Showing posts with label Y. Show all posts
Showing posts with label Y. Show all posts

Monday, June 16, 2014

Albert Cooper


“I am a Norwich Man born and bred who has tried his best.”- A.C.

Throughout its long history the city of Norwich has produced a breed of hard-working, highly skilled and independent artisan craftsmen, the 'old master' artists, John Crome, John Cotman and Joseph Stannard for example. One must add to these illustrious names, the jazz and blues vocalist Albert Cooper, who's been performing in Norwich for sixty years now.

One evening, when visiting Albert at home sharing a bottle of wine, we catch a recently made film portrait about him on Mustard TV recollecting his long life of music making.

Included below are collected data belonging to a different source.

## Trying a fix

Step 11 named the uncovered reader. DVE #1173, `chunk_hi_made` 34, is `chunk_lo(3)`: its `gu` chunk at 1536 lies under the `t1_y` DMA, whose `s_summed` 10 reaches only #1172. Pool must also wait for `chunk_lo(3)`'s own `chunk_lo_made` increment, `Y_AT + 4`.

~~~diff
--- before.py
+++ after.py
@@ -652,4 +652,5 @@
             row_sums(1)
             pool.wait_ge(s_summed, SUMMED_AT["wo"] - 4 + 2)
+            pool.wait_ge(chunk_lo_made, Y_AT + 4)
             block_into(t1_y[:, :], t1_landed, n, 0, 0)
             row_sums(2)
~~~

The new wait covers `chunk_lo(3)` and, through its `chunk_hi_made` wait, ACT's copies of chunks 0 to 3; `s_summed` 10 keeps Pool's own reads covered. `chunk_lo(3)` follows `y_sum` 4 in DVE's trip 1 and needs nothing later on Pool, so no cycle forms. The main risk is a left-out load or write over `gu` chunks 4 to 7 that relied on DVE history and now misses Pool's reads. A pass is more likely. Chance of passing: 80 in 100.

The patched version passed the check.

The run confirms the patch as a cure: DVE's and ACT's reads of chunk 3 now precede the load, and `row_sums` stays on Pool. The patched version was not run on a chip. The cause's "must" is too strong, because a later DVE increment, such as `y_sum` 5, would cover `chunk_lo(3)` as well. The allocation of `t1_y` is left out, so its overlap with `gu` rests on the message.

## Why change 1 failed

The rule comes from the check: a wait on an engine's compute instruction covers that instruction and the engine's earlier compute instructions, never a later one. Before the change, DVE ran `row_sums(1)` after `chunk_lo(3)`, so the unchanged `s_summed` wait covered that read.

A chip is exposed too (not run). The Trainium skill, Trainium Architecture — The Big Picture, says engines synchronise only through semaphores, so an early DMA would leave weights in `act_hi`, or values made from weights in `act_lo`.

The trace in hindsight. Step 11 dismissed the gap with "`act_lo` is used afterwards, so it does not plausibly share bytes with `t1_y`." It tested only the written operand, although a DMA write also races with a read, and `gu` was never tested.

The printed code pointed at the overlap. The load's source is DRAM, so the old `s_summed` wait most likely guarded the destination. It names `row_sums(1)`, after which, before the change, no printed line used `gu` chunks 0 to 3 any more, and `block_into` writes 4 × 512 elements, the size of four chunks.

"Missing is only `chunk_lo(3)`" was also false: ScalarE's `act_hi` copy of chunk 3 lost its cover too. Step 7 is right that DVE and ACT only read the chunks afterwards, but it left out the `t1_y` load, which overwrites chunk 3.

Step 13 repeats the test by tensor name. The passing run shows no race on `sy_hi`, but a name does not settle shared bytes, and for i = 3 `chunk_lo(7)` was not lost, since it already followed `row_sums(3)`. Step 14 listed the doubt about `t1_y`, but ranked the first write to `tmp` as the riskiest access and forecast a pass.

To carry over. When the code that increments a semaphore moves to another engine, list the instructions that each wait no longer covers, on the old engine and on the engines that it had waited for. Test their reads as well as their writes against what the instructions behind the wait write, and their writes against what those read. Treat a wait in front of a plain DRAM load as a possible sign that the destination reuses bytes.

The short documentary includes Cooper's reminiscing on his first stage appearance aged 12 singing Christmas carols at the long-gone Hippodrome Theatre, his epiphanal moment when first hearing 'Black Anna’ and his memories of singing with her at The Jolly Butchers pub in the 1950's. 

Albert Cooper shares his birthday not only with the great Anglo-American comedian Stan Laurel (1890 -1965) but also International Bloomsday. And in fact he's a great admirer of James Joyce’s masterpiece Ulysses (1922) ; there’s even a touch of the Leopold Bloom in Albert in Chris Bailey's film as he walks the streets of the city he loves while remembering the pubs, shops and smells of a Norwich long gone. 

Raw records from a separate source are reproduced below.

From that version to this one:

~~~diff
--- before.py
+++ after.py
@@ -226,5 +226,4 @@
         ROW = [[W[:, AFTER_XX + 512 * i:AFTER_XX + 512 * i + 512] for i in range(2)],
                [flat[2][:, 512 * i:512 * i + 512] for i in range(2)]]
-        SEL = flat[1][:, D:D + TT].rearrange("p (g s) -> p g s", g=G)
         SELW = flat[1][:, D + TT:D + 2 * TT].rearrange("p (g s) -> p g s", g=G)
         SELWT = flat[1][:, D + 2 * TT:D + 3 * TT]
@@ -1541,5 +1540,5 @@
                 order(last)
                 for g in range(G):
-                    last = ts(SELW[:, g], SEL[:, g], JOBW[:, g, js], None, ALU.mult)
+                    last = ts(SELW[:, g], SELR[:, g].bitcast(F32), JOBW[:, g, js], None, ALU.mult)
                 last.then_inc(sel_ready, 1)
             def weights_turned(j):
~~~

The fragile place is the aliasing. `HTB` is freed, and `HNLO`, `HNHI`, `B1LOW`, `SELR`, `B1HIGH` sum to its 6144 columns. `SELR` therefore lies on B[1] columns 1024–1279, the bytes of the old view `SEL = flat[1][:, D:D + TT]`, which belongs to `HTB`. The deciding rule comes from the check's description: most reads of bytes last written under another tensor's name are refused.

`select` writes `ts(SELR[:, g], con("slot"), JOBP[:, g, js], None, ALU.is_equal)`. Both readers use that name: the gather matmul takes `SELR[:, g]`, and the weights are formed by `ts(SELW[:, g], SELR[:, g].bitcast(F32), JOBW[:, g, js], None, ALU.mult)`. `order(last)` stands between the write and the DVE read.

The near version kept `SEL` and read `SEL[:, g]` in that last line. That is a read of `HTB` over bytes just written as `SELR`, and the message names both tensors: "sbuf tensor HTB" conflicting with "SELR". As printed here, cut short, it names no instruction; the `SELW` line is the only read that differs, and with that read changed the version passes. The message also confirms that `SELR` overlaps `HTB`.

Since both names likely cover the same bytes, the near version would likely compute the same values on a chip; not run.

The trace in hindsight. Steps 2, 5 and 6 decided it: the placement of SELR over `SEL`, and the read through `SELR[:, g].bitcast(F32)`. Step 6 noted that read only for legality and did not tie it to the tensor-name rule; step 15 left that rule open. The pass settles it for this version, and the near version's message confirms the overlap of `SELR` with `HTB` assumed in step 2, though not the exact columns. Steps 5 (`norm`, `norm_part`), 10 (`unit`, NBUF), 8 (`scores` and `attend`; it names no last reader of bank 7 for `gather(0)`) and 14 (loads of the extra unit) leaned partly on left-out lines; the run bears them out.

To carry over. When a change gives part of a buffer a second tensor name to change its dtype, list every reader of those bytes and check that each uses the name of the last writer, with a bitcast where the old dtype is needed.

Albert Cooper’s two great lamentations are the madness of Norwich City Planners in their wanton vandalism masquerading as ‘development’ throughout the 1960's to the present-day, and the outcome of the Second Vatican Council in 1962. Nevertheless, hailing from one of Norwich's oldest Catholic families, the Roman Catholic faith remains the bedrock foundation of Cooper’s belief. Nurtured since a boy chorister upon the music composed for Mass by Gounod, Schubert and Mozart, he's been a committed Catholic his entire life, regularly attending Mass at the Roman Catholic cathedral of Saint John the Baptist’s at Norwich.

As the wine flows and the evening progresses, Albert, I discover, is an extremely engaging raconteur. Talking on Norwich in the 1950's in the days before TV and video when the Capitol, Odeon, Electric, Regent, Haymarket, Carlton and Noverre cinemas thrived, young Albert would sometimes visit the cinema three or four times in a week. These days he's a bit of a film buff and swiftly names Jean de Florette and Manon des Sources, Dr. Zhivago, Sabrina, the Ealing comedies of the 50's and, keeping abreast with modern trends The Lives of Others as favourite viewing. But above all, its David Lean's Brief Encounters (1946) with its soundtrack of the passionate and romantic music of Rachmaninov's 2nd piano concerto which is Albert's all-time favourite film.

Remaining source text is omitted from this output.